Alison Schenetti, Cos’altro c’è in Romagna, Lyz? Operazione Cadillac 20/C post 3 (qua tutto, qua i racconti, copertina di Antonio Ufarte) conclusa. Buon natale.
Un uomo era morto nel comprensorio dove era andata ad abitare. Aveva sentito un grido e pensato che fosse il contro canto al coro che nella sua testa risuonava da giorni, il loop della canzone che non aveva più ascoltato da allora. Dalla finestra poteva vedere due colombi appollaiati sul tetto di lamiera, a un braccio di distanza dal suo volto scheletrito dall’inverno; spiccavano il volo sulle grondaie arrugginite, verso i vetri opachi che come fotogrammi mostravano in verticale le porte identiche di un ascensore tagliate dalla stessa luce cava. Ogni appartamento sembrava abbandonato, sigillato da un azzurro gassoso che si incrinava nel fondo dei suoi occhi e sollevava una cortina di fosfeni minacciosi che aumentava la sua ansia e ribaltava su di sé ogni cosa. Era come vedersi, in lutto per Göttin, la dea che non era mai stata.

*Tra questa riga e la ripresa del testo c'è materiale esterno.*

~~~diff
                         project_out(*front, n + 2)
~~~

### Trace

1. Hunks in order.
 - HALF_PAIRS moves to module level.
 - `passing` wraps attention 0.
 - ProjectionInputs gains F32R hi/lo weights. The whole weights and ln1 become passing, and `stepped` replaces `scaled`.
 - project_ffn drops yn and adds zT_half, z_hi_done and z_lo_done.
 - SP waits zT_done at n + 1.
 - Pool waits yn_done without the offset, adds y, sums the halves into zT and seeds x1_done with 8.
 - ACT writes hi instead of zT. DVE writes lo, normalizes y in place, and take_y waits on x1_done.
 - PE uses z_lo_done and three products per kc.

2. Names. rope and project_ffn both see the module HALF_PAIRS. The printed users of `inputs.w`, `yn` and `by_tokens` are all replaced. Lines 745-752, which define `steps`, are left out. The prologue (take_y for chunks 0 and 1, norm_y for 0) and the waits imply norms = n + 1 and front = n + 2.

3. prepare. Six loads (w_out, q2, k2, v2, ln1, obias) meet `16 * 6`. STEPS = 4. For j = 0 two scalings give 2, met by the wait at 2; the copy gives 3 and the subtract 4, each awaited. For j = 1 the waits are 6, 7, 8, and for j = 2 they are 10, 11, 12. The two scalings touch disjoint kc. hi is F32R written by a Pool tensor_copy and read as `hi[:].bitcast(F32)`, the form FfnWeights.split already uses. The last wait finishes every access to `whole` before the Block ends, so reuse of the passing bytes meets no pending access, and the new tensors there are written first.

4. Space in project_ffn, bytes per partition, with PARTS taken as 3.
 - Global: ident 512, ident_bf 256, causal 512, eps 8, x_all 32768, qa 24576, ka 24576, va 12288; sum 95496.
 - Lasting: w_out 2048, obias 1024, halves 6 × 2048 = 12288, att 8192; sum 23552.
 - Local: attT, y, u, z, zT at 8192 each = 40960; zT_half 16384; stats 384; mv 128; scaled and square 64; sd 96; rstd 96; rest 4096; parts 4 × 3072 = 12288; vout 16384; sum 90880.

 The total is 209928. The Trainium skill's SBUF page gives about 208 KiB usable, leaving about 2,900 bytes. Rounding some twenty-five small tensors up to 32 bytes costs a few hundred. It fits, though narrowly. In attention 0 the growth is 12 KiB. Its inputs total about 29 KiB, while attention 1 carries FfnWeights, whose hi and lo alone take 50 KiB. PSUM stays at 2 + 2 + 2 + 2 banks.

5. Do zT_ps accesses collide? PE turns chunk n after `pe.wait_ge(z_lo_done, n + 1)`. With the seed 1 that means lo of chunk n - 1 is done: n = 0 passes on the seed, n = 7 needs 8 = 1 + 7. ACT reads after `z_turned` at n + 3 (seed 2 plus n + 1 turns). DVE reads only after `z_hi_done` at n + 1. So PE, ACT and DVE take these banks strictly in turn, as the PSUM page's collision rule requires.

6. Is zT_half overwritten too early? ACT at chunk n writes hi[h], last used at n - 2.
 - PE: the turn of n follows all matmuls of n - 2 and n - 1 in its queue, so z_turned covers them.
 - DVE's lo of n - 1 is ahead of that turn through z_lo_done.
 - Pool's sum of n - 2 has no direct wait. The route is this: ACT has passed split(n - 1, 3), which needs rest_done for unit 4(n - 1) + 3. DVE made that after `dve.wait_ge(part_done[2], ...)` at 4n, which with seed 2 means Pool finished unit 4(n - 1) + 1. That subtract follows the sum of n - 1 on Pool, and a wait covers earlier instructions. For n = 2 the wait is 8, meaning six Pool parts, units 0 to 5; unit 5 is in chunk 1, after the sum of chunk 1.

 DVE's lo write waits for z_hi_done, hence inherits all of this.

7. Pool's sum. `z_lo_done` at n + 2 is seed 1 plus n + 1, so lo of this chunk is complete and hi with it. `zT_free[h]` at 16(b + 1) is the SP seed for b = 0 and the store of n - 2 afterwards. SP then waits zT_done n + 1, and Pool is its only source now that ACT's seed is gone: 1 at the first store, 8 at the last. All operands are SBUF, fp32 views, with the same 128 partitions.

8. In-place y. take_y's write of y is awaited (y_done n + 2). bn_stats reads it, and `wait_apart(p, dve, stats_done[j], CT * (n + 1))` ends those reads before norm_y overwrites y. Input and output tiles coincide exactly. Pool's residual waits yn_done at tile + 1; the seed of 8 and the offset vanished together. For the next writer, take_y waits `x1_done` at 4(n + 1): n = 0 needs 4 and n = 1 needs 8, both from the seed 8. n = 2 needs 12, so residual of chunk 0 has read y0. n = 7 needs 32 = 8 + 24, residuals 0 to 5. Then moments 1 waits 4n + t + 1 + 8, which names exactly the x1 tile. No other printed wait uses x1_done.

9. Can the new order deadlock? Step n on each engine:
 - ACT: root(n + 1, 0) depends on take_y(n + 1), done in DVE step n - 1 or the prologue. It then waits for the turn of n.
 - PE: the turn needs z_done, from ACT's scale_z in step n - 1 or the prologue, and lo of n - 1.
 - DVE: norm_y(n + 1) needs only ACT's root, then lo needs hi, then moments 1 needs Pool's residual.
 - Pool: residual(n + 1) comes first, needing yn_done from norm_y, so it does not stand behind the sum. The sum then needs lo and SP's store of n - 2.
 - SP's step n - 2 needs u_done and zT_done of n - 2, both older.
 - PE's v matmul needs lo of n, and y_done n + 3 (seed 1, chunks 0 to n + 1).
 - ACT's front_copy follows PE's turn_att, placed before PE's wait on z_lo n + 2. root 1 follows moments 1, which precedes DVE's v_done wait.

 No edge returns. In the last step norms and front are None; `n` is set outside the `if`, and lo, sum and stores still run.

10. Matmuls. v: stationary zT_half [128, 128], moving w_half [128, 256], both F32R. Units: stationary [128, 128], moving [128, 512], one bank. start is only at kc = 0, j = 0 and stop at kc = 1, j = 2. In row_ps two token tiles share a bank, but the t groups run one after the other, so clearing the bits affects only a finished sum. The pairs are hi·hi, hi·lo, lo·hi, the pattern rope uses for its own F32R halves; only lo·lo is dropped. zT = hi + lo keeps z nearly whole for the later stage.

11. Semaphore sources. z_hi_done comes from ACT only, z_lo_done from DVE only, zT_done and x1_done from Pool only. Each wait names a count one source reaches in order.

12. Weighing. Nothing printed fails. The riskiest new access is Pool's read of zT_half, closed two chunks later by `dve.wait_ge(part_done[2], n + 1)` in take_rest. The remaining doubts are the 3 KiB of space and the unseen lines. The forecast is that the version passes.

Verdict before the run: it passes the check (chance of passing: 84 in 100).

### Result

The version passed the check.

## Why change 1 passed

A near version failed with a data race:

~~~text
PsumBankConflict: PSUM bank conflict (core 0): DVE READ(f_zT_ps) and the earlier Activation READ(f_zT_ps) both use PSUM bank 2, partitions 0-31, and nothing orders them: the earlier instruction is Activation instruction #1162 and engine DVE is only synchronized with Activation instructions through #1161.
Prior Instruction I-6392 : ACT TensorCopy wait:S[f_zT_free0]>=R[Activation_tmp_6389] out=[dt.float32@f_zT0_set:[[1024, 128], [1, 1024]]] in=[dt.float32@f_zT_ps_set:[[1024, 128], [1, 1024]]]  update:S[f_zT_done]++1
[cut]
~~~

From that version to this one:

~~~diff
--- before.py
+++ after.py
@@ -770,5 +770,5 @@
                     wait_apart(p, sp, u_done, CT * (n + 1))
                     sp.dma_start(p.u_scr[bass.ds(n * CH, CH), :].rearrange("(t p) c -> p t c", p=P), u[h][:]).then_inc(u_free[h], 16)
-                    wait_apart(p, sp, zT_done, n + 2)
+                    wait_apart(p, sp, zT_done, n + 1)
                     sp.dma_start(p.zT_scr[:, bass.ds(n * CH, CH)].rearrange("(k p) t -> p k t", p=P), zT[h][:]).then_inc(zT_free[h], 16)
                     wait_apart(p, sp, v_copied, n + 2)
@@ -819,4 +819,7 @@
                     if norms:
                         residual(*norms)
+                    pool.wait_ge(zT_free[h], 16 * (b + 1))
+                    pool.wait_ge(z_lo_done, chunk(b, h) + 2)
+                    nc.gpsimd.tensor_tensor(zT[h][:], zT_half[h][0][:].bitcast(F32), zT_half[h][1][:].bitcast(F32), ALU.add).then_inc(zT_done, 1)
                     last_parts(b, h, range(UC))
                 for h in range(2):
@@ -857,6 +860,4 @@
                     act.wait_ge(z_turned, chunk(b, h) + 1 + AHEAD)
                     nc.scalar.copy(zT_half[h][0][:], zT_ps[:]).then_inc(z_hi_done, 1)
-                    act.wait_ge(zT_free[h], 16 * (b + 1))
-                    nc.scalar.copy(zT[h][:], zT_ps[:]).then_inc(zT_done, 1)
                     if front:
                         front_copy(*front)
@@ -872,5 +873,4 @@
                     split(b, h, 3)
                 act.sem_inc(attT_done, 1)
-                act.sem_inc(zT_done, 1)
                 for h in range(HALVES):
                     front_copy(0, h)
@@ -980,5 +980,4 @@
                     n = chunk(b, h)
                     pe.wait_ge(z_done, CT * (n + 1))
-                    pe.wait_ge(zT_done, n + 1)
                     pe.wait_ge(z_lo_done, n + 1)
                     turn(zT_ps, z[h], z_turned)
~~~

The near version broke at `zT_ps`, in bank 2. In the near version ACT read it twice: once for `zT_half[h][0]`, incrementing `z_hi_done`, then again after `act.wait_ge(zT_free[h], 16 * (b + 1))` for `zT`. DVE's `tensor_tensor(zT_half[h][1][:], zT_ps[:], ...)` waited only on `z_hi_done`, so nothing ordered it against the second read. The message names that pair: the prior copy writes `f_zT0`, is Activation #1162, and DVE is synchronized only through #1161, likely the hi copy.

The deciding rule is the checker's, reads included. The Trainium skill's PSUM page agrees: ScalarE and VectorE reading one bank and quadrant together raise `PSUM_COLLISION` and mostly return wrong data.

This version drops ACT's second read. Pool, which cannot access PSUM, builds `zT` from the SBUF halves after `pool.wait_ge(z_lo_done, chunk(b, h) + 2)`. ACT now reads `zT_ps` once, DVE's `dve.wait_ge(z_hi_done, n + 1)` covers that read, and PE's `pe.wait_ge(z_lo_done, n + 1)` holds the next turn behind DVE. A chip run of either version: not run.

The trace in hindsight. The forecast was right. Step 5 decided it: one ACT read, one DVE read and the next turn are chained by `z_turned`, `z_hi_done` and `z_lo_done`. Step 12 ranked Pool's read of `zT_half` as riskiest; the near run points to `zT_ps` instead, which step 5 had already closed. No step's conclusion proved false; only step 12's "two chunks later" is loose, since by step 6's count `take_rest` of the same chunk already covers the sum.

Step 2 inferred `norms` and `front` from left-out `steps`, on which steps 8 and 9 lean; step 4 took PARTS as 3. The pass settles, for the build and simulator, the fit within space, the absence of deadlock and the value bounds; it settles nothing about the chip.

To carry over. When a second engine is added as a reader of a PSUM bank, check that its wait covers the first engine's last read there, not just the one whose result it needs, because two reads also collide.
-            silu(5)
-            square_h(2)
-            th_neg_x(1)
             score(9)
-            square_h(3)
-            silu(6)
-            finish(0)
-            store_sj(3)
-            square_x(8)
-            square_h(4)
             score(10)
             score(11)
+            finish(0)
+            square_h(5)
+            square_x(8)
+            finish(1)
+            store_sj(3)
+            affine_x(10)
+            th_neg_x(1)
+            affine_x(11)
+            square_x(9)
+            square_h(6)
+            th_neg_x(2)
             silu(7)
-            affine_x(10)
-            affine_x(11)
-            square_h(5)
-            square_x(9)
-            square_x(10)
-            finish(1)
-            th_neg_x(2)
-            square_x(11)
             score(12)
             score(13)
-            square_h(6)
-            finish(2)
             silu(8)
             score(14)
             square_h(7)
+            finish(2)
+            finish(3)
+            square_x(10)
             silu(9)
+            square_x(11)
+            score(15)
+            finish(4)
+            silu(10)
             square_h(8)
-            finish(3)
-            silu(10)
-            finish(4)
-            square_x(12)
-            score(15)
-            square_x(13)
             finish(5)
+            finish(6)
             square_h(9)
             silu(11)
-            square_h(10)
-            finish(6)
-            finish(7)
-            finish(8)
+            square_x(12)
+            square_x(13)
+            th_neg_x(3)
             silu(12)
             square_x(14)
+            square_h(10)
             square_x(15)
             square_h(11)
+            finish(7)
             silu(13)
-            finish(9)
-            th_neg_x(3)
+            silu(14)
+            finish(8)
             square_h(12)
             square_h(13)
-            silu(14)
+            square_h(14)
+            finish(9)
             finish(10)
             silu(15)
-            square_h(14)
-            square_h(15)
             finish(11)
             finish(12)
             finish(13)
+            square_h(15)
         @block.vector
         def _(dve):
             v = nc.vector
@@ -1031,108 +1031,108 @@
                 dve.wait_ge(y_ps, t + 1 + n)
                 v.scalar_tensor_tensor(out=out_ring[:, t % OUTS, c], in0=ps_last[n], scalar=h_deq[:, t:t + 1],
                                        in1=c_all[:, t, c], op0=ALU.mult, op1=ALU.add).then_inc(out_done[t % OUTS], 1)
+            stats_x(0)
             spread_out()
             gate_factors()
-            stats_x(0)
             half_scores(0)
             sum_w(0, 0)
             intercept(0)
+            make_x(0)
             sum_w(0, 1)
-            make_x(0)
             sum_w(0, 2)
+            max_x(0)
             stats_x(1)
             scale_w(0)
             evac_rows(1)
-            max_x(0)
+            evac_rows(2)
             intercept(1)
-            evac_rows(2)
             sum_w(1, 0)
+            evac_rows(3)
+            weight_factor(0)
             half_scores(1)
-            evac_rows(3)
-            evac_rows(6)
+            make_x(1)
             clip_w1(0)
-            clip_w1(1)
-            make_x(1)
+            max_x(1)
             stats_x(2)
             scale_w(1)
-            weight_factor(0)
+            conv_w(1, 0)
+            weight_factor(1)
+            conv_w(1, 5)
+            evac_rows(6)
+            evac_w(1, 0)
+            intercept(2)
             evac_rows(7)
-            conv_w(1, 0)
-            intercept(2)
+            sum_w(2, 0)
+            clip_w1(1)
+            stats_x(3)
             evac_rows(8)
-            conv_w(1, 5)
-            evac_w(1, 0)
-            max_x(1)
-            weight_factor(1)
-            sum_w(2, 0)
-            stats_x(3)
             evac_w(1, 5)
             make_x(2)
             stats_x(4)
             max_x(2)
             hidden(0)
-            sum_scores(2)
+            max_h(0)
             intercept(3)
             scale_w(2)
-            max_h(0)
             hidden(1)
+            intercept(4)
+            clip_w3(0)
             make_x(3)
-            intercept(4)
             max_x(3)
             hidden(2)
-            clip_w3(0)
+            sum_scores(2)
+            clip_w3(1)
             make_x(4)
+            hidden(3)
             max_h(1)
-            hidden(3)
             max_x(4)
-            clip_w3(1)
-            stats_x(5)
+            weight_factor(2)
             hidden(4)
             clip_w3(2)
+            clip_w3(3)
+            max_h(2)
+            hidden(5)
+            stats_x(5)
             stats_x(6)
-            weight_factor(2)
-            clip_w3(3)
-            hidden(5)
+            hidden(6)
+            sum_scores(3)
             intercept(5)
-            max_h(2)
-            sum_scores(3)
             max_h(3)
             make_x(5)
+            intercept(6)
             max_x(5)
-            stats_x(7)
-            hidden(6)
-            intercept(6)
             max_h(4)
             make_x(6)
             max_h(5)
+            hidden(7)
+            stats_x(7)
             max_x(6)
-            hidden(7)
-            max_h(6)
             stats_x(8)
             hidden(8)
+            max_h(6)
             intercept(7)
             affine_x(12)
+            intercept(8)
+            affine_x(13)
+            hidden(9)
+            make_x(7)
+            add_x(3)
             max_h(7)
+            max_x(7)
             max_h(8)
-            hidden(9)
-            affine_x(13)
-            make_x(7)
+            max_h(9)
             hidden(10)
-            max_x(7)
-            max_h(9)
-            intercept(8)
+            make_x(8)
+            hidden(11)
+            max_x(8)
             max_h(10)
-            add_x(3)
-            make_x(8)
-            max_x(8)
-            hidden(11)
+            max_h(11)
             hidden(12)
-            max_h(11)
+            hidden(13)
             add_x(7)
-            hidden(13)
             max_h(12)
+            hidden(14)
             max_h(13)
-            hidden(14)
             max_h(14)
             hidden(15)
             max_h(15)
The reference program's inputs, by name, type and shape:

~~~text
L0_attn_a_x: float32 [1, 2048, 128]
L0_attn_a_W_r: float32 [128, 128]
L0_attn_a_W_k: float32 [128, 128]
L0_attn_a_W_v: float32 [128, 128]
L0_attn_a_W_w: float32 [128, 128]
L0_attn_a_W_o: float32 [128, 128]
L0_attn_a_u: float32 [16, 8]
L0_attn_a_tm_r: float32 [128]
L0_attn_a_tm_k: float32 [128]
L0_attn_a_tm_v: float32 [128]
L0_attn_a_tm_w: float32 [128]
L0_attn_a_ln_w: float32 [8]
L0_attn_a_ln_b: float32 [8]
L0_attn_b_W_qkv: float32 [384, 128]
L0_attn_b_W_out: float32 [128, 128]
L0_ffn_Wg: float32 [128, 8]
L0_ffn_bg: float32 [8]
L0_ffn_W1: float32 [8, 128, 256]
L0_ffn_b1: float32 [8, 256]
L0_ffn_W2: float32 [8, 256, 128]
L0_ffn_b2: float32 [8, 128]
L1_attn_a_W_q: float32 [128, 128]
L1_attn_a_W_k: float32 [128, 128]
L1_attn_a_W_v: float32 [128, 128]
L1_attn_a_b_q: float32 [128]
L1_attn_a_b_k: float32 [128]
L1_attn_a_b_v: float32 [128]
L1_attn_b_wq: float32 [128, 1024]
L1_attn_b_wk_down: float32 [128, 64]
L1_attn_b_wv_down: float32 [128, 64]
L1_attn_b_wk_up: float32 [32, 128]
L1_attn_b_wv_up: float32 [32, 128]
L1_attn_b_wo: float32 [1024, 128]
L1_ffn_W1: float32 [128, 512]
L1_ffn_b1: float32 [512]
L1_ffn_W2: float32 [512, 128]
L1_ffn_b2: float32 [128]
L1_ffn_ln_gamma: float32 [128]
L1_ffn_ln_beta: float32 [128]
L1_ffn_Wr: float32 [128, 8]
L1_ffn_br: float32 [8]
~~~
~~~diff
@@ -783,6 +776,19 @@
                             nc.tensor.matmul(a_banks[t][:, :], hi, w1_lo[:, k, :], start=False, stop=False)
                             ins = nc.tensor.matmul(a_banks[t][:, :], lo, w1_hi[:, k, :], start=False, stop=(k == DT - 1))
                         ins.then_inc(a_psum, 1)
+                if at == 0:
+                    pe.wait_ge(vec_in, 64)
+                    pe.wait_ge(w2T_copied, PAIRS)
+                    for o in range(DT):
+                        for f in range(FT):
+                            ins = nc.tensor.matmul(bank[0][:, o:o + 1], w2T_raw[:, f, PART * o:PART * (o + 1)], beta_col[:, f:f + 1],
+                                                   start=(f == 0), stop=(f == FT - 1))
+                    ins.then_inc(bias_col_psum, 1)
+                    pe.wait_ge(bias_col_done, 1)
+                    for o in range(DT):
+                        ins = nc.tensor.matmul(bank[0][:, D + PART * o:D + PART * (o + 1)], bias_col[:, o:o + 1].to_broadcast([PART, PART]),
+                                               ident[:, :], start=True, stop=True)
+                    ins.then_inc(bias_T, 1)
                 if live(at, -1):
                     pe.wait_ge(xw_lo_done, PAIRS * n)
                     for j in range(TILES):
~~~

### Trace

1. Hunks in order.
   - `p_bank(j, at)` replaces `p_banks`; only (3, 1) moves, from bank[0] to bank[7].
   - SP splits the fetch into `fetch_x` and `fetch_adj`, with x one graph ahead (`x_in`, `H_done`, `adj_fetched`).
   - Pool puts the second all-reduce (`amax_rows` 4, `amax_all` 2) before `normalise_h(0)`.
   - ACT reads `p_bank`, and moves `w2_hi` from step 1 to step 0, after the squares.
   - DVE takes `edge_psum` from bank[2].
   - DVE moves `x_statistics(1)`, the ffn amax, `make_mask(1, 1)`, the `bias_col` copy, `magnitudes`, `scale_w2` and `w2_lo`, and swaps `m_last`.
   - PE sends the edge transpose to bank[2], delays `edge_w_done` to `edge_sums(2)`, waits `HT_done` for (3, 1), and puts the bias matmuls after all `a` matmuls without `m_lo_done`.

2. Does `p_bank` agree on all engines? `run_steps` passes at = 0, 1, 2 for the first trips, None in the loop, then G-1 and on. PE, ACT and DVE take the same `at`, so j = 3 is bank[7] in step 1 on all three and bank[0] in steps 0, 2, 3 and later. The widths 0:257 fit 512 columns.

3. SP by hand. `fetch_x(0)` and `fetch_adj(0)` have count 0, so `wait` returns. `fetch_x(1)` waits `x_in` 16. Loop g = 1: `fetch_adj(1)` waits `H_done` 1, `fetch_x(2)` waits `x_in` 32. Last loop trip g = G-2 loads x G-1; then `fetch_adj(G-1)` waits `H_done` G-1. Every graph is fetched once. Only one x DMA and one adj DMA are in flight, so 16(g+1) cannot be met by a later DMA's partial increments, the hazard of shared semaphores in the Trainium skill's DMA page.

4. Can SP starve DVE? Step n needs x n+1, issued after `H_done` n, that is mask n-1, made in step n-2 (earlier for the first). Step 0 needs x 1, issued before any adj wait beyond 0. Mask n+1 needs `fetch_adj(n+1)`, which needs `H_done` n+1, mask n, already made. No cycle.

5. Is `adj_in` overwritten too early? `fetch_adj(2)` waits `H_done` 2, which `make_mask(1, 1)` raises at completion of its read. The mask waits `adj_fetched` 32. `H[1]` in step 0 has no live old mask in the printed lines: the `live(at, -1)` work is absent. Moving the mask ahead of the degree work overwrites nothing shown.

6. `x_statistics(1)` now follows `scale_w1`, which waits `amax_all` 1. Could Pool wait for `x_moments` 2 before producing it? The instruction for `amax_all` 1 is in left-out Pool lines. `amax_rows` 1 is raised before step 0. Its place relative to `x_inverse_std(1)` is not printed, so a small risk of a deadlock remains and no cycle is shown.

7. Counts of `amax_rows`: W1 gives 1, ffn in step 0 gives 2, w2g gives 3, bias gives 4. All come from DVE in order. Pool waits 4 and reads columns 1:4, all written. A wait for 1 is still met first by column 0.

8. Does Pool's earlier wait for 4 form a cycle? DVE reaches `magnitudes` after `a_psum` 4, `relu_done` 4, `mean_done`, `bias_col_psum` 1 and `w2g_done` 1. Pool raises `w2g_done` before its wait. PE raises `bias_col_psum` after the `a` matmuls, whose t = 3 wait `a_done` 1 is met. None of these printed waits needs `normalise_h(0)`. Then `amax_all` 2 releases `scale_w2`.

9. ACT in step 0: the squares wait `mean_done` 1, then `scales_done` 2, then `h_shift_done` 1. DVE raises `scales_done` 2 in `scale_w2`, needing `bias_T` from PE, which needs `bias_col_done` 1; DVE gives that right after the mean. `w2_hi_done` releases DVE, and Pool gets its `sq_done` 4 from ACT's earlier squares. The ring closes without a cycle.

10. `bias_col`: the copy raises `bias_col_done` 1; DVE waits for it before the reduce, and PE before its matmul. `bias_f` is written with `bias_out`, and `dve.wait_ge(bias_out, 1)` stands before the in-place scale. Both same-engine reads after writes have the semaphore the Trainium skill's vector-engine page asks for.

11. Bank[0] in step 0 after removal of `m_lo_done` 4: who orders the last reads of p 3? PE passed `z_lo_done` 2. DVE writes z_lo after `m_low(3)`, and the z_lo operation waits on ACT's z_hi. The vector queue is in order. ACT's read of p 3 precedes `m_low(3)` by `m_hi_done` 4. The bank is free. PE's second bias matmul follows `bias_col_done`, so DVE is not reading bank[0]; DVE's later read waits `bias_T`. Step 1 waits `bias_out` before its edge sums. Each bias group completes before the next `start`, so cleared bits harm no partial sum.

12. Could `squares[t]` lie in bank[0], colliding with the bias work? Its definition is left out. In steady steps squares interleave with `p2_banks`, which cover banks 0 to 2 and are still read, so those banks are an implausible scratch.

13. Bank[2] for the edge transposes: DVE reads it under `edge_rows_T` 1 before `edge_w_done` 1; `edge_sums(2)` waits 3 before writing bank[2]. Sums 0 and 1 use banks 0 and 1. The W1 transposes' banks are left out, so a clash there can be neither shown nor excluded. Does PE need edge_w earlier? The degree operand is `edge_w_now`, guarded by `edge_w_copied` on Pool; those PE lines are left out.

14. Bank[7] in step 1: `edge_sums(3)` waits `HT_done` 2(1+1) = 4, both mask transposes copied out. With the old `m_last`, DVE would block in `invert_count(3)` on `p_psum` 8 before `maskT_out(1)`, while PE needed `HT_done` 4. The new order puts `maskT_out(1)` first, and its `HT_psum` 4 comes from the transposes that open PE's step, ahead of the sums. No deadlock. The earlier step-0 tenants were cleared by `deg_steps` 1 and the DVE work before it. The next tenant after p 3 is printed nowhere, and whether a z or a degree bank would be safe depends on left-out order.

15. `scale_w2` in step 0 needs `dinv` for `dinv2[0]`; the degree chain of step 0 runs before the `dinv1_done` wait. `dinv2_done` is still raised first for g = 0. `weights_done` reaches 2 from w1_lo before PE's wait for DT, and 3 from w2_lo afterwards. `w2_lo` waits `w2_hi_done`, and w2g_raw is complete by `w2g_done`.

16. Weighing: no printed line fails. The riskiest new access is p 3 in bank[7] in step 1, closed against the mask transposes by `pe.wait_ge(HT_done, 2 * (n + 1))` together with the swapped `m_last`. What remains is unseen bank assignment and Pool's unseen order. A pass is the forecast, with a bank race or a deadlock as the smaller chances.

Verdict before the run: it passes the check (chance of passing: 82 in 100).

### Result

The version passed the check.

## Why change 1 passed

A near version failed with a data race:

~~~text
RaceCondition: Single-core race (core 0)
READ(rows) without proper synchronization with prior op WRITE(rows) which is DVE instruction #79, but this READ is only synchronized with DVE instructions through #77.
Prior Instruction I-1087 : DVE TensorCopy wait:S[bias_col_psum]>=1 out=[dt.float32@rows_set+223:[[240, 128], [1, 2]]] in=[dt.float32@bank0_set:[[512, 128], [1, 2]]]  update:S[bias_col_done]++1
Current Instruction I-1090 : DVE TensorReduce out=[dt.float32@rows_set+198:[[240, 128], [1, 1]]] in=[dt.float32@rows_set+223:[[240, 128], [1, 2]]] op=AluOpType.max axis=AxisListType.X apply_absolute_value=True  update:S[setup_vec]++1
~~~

A Torino leggeva Kafka, a Firenze Luca Ricci, Lugo era una distesa lontana che minacciava di scomparire se solo si fosse arresa al ricordo sbiadito. Durante il trasloco aveva ritrovato una lettera mai affrancata indirizzata alla Lyz del 2017. Conteneva una lista di motivi per cui non aveva amato Twin Peaks. Il settimo punto le sembrava il più sbagliato: era la fotografia della posa falsa della propria vanità, o l’urgenza di ristoro che provava allora? Che tipo di falsificazione di sé sarebbe stato riscrivere quella frase, “è come se Tom Sawyer si fosse chiamato Zuckerman”, in modo meno perentorio e più paziente?
Tutto ciò che accade, si disse ripensando a Lo, accade senza che ce ne accorgiamo. Da bambini avevano passato molte notti da soli, avevano potuto concedersi serate intere di fantasie ininterrotte in virtù della mancanza di supervisione adulta. L’incantesimo fu interrotto quando i nonni si convinsero che il Midwest non si accordava più alla condizione di Claudia, e decisero che il tempo di ripetere alla rovescia il viaggio che dieci anni prima li aveva portati nel simpler, more agrarian, and often more virtuous place than whatever else fosse arrivato.
I ricordi dell’ultimo anno a Milwaukee non l’avevano mai abbandonata, e trent’anni dopo l’evocazione di quei giorni surreali era ancora la fonte più rorida di felicità nella sua vita.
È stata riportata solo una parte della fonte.